Two years of overwork, coupled with administrative over-interpretative compliance of legislation banning DEI initiatives at state-funded institutions in Texas, drove me in search of a salary more in line with the more than 60 hours a week I worked at my institution or a new position. I received both in an offer from a university in Denver—my current one—as a full professor and department chair of Africana Studies. Quite frankly, the offer was a professional dream, but we’d just built a house in Texas, my partner was happily employed, and I had developed a role in the campus community that was making a difference. So when the provost at the Texas institution told me in an email to me that they and other administrators would like to provide a counteroffer in hopes of retaining me, I was willing to hear them out.

This wasn’t my first rodeo. After earning tenure at another institution, a small liberal arts college outside of Philadelphia, I had left for Texas to do work more closely aligned with my research and teaching interests. The university there had seemed like the perfect opportunity. I also knew that most small liberal arts colleges couldn’t compete with a major research university, so a counteroffer wasn’t in question. But this was a different scenario. I believed, perhaps naïvely, that administrators in my Texas university wanted to negotiate in good faith. If not, why offer to counter at all?

The counteroffer they gave barely met the definition. In response to the promotion in rank and title, and a $40,000 per year raise that the new job offered (much more than the cost-of-living increase of moving from Texas to Colorado), the Texas institution countered with a raise of $3,000 per year in salary. That’s it. No promotion, no change in title. The raise was equivalent to the annual merit raises I received the previous two years because of my research and publishing production. There was no request to see an updated CV, discussion of my research trajectory and extensive service obligations, book sales, or upcoming projects. I was told point blank that my CV—again, no one actually asked to review it—did not warrant anything more.

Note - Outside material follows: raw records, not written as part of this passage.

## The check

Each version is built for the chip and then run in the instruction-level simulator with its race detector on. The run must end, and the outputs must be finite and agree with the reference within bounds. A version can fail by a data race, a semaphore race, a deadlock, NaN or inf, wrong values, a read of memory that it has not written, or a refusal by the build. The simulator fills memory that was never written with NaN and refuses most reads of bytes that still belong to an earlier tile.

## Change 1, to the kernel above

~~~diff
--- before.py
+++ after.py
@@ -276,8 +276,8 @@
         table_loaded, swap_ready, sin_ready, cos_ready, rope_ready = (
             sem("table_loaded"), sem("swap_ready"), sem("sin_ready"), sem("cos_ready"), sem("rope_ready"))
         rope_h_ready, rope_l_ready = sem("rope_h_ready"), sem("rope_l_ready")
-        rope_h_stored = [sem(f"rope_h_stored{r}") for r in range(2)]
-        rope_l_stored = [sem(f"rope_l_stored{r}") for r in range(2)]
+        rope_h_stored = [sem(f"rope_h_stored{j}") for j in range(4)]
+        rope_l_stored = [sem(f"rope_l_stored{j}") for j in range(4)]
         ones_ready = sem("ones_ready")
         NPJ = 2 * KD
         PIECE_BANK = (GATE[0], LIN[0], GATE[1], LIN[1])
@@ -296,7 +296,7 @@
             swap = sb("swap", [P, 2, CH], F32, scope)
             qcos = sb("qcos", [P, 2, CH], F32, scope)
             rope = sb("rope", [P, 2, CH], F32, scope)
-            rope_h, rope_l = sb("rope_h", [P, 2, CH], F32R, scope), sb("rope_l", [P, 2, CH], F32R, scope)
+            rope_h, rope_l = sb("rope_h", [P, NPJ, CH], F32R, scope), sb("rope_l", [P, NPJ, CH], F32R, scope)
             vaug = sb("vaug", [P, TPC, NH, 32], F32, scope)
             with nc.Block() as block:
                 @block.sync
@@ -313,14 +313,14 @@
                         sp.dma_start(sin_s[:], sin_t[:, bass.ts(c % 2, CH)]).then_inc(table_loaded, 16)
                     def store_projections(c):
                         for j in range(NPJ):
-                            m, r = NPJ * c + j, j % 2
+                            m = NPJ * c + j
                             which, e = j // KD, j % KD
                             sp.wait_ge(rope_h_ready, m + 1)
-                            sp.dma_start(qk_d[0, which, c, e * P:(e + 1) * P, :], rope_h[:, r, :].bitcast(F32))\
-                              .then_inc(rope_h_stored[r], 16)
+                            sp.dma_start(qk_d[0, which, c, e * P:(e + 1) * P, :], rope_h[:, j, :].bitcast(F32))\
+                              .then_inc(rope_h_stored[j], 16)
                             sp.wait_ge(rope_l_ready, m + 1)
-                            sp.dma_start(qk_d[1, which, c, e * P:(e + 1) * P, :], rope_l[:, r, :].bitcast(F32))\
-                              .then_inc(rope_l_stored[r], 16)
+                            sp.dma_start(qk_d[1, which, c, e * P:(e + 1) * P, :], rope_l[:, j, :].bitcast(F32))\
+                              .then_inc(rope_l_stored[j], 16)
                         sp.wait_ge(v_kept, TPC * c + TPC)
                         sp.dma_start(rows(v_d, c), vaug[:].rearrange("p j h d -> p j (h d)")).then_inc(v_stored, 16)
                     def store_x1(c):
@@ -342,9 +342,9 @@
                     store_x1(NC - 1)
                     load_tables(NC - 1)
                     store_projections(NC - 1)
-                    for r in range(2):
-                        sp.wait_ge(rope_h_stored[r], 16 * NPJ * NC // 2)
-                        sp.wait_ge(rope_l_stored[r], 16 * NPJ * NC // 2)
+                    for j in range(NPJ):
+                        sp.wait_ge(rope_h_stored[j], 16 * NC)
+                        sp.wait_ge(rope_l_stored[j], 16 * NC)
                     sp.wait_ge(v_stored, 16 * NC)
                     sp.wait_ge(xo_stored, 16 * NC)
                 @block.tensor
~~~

Talk about a slap in the face. All the hours I put in, the program I built, and the community we were developing on campus meant nothing to the administration directly benefiting from my work. Then, as I began to confide in colleagues about my experience, I heard similar stories about Black women and women of color—senior scholars, endowed faculty and award winners—receiving bad faith counteroffers over the years. I’ve learned from them, and now the new report on the topic, that this is a pattern, not a one-off anecdote.

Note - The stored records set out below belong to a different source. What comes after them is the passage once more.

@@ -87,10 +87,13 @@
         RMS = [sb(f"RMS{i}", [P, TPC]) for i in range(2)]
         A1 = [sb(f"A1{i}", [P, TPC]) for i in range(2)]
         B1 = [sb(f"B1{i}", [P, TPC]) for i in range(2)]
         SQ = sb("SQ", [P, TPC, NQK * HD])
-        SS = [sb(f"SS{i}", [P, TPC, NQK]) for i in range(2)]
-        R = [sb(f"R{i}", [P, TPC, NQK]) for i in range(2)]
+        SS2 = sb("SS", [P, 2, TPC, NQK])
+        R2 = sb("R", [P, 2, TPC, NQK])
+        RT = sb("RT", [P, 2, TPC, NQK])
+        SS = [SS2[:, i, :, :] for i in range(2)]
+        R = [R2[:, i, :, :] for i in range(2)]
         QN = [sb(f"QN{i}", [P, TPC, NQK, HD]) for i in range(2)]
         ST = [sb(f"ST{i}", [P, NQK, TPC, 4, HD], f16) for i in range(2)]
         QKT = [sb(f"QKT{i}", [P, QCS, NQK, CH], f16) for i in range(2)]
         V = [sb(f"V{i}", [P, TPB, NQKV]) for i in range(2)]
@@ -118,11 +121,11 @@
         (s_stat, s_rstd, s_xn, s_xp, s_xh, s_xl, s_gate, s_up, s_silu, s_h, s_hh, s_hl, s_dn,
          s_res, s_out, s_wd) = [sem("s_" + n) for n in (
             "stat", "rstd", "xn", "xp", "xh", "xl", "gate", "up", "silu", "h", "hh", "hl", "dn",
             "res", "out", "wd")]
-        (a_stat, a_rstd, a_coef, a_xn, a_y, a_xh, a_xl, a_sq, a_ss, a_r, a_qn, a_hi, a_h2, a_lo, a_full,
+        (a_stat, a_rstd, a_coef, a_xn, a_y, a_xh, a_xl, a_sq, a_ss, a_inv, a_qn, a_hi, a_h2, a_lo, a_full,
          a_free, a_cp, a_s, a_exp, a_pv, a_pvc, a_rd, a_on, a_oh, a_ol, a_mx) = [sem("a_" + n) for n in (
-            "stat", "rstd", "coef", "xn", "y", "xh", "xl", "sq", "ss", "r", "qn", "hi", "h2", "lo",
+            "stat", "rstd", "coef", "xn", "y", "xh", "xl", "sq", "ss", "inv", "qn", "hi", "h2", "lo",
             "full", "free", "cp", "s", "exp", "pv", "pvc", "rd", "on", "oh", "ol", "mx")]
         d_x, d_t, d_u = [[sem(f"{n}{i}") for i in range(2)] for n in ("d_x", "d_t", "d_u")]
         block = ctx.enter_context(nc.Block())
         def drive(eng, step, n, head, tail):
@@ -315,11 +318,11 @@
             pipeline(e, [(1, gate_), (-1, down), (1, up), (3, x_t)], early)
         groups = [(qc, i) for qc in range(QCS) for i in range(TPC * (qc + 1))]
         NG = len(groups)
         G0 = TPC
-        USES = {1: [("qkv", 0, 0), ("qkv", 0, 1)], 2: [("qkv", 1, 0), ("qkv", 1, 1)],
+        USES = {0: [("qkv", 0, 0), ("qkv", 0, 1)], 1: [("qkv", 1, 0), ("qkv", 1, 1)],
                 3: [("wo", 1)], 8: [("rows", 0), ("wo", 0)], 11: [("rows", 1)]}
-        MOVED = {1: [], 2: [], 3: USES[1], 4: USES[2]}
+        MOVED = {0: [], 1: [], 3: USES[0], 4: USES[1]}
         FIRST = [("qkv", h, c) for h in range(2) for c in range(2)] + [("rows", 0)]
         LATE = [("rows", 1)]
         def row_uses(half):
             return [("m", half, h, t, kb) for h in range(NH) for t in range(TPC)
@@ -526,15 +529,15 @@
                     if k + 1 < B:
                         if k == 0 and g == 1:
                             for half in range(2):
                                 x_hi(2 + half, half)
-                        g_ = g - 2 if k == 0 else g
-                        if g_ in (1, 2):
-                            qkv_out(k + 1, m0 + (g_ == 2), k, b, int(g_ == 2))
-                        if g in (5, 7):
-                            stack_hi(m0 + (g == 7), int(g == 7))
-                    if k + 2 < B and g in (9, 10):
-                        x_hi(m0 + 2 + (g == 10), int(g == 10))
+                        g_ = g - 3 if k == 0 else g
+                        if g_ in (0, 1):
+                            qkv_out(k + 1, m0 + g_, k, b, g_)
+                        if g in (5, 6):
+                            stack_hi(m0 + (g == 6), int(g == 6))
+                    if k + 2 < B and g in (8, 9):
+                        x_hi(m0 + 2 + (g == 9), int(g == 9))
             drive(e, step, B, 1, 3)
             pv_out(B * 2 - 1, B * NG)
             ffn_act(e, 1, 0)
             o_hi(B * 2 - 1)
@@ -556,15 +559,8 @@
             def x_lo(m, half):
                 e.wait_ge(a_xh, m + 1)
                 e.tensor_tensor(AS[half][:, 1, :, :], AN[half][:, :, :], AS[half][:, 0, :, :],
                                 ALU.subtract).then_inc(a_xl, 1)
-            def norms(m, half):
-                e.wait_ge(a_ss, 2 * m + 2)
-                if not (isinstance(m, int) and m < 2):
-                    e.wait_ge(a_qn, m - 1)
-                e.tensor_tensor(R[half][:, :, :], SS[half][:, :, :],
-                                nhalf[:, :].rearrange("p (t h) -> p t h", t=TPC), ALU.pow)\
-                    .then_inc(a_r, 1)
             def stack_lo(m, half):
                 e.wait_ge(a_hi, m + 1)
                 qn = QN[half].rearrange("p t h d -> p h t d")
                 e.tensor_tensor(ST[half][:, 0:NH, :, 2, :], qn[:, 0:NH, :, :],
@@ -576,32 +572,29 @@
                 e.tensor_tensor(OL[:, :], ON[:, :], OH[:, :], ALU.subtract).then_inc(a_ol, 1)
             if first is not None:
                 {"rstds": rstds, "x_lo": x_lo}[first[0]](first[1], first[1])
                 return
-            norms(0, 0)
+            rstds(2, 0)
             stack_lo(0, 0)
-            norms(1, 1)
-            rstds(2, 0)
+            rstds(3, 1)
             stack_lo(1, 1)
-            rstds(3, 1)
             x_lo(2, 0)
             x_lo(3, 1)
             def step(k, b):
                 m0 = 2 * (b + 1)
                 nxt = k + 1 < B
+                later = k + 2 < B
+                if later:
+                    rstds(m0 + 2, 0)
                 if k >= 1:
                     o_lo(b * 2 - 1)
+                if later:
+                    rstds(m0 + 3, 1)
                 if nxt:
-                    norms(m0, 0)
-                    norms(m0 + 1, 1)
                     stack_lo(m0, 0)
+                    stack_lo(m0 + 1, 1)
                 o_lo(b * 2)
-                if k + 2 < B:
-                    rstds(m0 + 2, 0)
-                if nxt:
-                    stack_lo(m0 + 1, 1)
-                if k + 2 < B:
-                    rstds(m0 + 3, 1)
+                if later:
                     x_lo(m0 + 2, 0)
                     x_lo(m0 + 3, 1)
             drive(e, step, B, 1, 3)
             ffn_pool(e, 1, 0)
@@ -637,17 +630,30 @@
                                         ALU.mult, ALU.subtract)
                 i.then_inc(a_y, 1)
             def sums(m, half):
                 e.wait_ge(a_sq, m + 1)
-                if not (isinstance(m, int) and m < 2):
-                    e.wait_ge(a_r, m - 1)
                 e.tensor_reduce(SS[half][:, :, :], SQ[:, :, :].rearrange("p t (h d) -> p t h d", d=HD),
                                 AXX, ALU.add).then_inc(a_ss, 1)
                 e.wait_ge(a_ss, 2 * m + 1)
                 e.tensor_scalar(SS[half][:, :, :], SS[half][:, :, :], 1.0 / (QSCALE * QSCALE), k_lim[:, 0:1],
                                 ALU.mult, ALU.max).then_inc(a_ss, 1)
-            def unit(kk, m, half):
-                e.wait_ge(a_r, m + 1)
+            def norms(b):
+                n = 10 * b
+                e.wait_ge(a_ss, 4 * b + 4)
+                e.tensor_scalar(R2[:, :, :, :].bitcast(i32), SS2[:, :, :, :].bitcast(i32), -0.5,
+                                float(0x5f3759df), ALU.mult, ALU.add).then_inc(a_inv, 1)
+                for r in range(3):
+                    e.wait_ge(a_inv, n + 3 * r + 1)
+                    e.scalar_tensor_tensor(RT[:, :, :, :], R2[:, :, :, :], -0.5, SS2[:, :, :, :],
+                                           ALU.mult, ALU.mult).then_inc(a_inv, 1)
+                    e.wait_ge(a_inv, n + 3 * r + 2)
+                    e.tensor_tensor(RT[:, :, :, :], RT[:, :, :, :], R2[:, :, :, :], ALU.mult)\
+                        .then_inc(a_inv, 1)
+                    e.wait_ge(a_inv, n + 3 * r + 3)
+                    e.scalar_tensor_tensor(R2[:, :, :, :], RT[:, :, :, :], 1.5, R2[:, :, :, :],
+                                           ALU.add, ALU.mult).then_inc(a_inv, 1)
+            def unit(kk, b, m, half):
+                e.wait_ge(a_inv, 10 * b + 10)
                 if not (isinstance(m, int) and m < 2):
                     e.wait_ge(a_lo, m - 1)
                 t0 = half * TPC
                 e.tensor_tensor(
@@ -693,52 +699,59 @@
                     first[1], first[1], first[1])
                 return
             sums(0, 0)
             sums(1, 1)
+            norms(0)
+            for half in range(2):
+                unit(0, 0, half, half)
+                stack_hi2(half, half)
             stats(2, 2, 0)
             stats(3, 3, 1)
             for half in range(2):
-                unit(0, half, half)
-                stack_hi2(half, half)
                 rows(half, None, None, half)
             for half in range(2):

Indeed, it’s a pattern with negative impacts on the profession and the entire higher education sector. When institutions lose BIPOC faculty they also lose our support of minoritized students; our crucial pedagogy that often prioritizes inclusion and equity; and our empirical examinations of the institutions, structures and cultures that perpetuate the very inequalities we experience. No institution is perfect, but BIPOC-POC faculty will continue to look for positions at those that value our contributions.

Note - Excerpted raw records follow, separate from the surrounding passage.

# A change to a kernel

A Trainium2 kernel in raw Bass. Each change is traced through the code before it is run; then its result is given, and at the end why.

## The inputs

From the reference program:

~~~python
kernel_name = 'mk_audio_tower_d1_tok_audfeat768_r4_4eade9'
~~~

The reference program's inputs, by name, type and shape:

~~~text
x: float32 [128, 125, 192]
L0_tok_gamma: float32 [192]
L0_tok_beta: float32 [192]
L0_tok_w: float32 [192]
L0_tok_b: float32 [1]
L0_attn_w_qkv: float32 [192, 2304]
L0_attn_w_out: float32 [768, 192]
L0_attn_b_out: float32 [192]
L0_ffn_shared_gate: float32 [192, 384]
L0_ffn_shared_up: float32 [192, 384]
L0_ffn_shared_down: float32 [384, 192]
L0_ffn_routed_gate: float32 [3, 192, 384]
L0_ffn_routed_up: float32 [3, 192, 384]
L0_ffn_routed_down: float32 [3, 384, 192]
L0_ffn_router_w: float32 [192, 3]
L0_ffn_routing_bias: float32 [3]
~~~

If colleges and universities are serious about diversifying their faculty, then they’ll have to find more effective ways to retain us—and it starts with competitive counteroffers. Otherwise, they’re doomed to a perpetual revolving door of Black and other faculty members of color with nothing to show for it.

Jasmine L. Harris is the incoming department chair of Africana Studies at Metropolitan State University Denver. Her research examines Black life in predominantly white spaces, including Black students at PWIs, Black football and men’s basketball players at universities in the Power Five conferences, and Black sociologists producing knowledge in a white-dominated discipline. She is the author of Black Women, Ivory Tower: Revealing the Lies of White Supremacy in American Education, published this year by Broadleaf Books.